当沈悼回过神来,不由得感叹道:真是人生百味,各有惊喜啊!
只见唐月被剪开的衣衫处,露出了一抹白色,这可不是唐月白褶的肌肤,而是裹胸布,要知道这可是只有女子,才会用到的东西,怎么会出现在唐月身上呢?
沈悼再看唐月的咽喉处,才发现了事情的不妙,只见唐月因为昏迷,之前咽喉处的喉结,现已消失不见了。
沈悼不由得苦笑道:唐月啊,唐月啊,我是该叫你弟弟还是妹妹啊?你真是瞒的我好惨啊,这时的沈悼,才确定了唐月是女儿身。
沈悼望着此时躺在干草上的唐月,不由得陷入了沉思,唐月的伤口,在肩旁靠近胸口处,若要为她治疗伤势,势必要去除掉,她胸前的裹胸布,但若真是这样,唐月的清白,可就毁在了自己手上,这到底该如何是好?沈悼一时间陷入了两难的境地。
一炷香后,思索了许久的沈悼,终于是下定了决心,人命关天,再这么拖下去,唐月就命不久矣了,到时候人都死了,留着清白还有何用?
沈悼一咬牙,一跺脚,恨声说道:大不了等她醒来,我任她责罚,若她实在是不解气,我这条命赔给她便是了。
说完,沈悼就开始帮唐月处理伤势,直到伤口全部处理完后,唐月都没从疼痛中醒来,只是额头上布满了汗水。
沈悼又打来了清水,替唐月仔细擦拭了伤口,和布满汗水尘土的小脸,直到做完这一切,沈悼才听到庙外传来了声音。
算算时间,应该是那黑白无常赶到了此地,但出于戒备,沈悼还是问道:庙外是何许人也?
话音未落,就听到了谢必安那清冷的声音:少主,是我们。
随即两人就要进到庙内,但现在的唐月,不方便外人见到,沈悼只得出言阻止道:两位先生,里面有伤者,不便打扰,请在庙外等候,我这就出来相见,随即沈悼就迈步出了庙门。

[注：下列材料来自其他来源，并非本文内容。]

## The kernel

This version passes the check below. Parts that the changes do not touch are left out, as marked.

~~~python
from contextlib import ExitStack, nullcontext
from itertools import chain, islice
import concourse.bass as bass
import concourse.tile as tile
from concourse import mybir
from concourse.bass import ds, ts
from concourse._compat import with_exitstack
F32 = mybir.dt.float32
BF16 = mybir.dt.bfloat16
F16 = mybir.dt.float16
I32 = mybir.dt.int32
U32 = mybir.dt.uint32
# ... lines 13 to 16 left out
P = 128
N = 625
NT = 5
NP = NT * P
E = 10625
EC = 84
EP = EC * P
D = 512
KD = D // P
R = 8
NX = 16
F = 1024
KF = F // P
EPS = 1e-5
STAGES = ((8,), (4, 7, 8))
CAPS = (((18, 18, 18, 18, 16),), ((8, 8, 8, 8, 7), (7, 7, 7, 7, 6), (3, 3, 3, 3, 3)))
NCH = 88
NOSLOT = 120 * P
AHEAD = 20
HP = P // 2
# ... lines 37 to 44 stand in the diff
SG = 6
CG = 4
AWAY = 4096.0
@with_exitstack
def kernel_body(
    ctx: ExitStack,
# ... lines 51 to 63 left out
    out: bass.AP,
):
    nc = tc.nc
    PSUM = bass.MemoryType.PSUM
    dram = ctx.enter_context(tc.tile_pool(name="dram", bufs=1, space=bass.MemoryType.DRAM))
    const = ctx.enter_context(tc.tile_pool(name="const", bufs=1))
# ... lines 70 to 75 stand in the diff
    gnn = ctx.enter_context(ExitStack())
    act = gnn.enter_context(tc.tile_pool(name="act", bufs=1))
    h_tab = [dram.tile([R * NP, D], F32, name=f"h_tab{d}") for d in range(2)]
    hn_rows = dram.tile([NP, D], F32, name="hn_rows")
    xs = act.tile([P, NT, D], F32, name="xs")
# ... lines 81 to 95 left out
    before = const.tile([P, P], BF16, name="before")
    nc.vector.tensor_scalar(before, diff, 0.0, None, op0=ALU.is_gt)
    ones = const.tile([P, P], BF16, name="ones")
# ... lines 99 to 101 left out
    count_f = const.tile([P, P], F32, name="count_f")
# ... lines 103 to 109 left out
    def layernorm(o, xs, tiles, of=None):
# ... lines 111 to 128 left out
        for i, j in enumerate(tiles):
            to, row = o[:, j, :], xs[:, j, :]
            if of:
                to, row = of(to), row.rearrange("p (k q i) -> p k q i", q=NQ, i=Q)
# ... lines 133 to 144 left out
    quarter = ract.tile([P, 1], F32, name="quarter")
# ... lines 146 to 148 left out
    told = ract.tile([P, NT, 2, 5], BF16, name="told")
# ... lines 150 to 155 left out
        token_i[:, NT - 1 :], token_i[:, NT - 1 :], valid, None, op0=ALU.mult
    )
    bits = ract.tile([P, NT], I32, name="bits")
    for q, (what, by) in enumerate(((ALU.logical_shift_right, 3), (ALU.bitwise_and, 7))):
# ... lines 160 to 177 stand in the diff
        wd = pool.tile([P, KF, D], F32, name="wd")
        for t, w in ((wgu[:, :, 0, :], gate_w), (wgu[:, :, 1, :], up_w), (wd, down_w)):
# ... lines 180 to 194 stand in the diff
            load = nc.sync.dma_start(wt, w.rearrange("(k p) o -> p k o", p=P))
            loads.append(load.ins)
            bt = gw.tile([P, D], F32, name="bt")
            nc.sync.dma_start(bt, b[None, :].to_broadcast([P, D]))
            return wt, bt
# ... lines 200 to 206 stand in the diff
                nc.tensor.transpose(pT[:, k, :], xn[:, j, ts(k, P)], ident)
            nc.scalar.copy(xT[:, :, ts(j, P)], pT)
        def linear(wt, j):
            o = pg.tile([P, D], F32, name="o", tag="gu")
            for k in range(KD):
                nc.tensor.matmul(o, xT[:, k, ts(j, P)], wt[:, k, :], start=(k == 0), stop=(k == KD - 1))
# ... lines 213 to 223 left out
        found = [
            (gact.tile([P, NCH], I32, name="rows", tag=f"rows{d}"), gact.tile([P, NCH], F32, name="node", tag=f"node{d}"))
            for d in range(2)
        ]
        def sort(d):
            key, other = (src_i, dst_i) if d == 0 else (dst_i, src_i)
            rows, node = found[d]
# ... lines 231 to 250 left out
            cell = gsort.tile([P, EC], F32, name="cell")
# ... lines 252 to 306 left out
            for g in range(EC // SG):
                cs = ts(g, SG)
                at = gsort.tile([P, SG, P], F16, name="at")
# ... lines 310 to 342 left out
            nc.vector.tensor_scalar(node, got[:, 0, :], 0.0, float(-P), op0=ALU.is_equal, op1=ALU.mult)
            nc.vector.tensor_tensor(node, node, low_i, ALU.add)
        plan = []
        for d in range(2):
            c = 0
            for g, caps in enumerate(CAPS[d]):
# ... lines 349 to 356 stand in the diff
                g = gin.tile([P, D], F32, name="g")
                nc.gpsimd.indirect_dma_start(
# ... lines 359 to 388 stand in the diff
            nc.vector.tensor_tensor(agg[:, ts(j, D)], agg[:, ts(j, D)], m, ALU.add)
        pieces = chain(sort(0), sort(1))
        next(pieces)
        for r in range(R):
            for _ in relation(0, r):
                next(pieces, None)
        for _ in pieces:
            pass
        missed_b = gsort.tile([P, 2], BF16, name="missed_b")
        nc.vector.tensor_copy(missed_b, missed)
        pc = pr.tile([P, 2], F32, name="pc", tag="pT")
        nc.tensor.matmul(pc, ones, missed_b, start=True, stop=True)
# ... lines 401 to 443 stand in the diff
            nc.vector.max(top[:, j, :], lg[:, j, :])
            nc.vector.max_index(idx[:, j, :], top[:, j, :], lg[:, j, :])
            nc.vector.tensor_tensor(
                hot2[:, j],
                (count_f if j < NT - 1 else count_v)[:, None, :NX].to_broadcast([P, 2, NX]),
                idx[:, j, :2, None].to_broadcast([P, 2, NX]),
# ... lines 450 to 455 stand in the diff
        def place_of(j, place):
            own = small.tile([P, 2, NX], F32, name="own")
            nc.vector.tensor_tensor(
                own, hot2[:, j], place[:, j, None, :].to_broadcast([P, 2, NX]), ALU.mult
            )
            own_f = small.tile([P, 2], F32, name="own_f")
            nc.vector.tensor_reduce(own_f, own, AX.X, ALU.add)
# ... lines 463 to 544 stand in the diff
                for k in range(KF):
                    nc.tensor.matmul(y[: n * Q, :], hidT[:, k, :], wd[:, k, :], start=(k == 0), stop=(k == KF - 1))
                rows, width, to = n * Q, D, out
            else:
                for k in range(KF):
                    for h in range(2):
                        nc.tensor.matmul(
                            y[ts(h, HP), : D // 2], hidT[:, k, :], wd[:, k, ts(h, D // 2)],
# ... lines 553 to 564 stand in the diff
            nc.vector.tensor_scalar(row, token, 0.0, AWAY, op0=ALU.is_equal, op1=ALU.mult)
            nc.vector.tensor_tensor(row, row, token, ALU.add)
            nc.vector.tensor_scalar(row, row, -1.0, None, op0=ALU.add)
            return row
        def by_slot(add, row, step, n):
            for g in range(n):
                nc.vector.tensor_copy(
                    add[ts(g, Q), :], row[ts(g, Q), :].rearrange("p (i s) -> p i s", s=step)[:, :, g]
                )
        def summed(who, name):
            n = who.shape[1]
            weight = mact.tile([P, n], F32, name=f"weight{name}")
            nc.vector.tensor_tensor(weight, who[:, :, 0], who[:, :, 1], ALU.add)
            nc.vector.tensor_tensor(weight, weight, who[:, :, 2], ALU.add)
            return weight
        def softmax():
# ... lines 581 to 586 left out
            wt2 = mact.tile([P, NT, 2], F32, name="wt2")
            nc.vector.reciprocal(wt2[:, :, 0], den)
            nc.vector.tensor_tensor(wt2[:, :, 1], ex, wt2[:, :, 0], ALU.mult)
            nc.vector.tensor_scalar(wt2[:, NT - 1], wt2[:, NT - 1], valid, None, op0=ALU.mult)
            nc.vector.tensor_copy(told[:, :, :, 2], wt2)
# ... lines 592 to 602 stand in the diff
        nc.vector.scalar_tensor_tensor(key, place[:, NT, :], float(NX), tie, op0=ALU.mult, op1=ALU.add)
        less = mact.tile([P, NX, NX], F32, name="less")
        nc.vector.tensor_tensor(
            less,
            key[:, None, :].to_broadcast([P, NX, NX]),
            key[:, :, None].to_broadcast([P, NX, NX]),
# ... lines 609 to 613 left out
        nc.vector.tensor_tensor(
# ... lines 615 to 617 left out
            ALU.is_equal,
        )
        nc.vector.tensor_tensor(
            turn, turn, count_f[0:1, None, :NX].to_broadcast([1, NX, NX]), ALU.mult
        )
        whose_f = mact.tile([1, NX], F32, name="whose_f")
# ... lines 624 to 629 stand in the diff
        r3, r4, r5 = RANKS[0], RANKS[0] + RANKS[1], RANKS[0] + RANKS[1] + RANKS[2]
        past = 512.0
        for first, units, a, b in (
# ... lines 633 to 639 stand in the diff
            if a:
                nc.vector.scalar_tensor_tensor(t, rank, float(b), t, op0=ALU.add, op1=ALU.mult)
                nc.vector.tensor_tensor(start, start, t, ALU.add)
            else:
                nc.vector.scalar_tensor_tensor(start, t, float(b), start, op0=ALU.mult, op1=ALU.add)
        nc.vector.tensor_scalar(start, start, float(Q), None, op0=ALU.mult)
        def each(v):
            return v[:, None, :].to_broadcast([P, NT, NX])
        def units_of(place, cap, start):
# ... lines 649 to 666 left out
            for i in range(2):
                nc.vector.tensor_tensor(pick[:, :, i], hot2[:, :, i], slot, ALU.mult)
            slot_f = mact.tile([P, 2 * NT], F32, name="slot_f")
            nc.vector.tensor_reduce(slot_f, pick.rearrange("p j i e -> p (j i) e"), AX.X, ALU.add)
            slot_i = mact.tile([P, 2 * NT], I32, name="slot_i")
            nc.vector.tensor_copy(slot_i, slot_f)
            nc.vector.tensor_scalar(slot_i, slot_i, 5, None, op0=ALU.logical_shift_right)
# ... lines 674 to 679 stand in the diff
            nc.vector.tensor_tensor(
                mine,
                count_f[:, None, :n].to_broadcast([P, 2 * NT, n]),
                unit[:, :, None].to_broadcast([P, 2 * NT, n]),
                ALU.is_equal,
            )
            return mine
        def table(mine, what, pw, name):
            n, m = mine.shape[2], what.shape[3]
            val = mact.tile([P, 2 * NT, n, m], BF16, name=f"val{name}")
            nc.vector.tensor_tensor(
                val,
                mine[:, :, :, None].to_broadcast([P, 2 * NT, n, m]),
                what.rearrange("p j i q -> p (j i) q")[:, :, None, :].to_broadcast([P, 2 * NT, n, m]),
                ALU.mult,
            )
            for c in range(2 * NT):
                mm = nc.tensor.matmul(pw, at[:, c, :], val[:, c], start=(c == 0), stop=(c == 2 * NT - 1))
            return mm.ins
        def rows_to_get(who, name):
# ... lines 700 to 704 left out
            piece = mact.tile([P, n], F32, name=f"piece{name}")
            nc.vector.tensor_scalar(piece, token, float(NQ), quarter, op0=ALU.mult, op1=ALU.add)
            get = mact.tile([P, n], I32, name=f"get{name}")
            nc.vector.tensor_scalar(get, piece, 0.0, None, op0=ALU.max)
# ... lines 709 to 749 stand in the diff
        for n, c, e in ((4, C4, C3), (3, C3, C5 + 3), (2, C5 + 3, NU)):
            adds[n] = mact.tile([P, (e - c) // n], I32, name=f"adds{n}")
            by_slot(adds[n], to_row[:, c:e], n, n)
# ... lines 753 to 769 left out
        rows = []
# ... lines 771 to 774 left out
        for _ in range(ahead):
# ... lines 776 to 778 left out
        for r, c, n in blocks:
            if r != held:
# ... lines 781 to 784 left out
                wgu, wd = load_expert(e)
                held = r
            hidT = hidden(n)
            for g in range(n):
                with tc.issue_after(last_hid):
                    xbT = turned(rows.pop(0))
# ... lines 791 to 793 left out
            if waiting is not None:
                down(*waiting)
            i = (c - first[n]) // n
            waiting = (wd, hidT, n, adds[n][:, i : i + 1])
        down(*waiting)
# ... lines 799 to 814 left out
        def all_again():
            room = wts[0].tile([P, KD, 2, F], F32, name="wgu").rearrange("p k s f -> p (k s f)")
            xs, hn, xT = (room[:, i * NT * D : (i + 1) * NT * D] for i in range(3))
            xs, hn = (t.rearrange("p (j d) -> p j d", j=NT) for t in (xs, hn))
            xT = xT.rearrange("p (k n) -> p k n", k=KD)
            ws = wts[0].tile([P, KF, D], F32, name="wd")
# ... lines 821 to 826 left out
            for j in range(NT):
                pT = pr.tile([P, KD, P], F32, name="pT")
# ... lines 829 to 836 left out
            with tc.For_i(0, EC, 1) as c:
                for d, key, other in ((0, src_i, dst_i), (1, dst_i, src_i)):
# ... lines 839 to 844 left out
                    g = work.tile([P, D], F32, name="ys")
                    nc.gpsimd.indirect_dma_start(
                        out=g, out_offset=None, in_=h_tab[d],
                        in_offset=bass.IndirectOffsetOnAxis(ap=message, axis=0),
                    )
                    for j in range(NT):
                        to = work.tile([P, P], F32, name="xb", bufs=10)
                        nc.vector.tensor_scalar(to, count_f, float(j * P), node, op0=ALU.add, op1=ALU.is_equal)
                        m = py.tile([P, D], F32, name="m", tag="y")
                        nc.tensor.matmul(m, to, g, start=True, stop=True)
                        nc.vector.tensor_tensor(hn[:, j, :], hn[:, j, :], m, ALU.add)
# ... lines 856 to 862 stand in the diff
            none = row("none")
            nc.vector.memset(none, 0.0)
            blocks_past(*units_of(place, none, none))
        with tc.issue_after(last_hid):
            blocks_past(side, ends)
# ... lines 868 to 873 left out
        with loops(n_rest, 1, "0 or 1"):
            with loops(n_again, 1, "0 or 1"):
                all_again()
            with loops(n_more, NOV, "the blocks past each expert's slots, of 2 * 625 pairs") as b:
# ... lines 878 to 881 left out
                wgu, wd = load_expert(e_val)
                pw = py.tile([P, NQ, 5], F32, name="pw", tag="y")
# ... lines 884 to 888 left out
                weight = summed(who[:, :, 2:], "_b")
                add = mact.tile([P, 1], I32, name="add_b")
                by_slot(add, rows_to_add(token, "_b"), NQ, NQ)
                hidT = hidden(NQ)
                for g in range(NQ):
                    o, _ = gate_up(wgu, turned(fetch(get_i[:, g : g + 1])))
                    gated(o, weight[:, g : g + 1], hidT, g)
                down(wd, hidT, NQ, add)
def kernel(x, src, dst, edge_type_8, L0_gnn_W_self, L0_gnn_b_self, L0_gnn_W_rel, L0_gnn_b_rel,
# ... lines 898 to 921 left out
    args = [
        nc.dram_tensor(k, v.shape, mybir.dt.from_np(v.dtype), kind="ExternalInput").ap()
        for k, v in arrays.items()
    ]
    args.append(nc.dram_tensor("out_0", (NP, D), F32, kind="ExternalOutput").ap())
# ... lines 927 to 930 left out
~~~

见到两位先生并无损伤,沈悼悬着的心,总算是放下了,刚要开口询问战果,就发现黑无常,正一脸不怀好意的看着自己。
瞬间,沈悼就起了一身鸡皮疙瘩,硬着头皮的问道:范先生,我可是有何不妥?不知先生为何如此看我?
只见范无救尴尬的笑了两声说道:少主,你不让我们老哥俩进去,是不是金屋藏娇了?
沈悼闻言,顿时大窘:范先生,玩笑了,只是伤者需要静养罢了,咱们还是不宜打扰到她的休息。
可那伤者明明是,范无救话刚说到一半,就被谢必安踢了一脚,顿时恼怒到:老谢,你踢我干嘛,没看我正在和少主讨论事情呢吗?
谢必安冷冷的,看了一眼范无救,开口说道:你话太多了,咱们的职责,只是保护少主,至于少主的事情,你就不用操心了。
此时沈悼也是窘迫不已,毕竟唐月的身份,自己已经知晓,只是不知这两个老头,是如何得知的。
但是当务之急,是不要再继续这个话题了,否则沈悼,是真的要疯掉了,思及至此,沈悼连忙岔开了话题。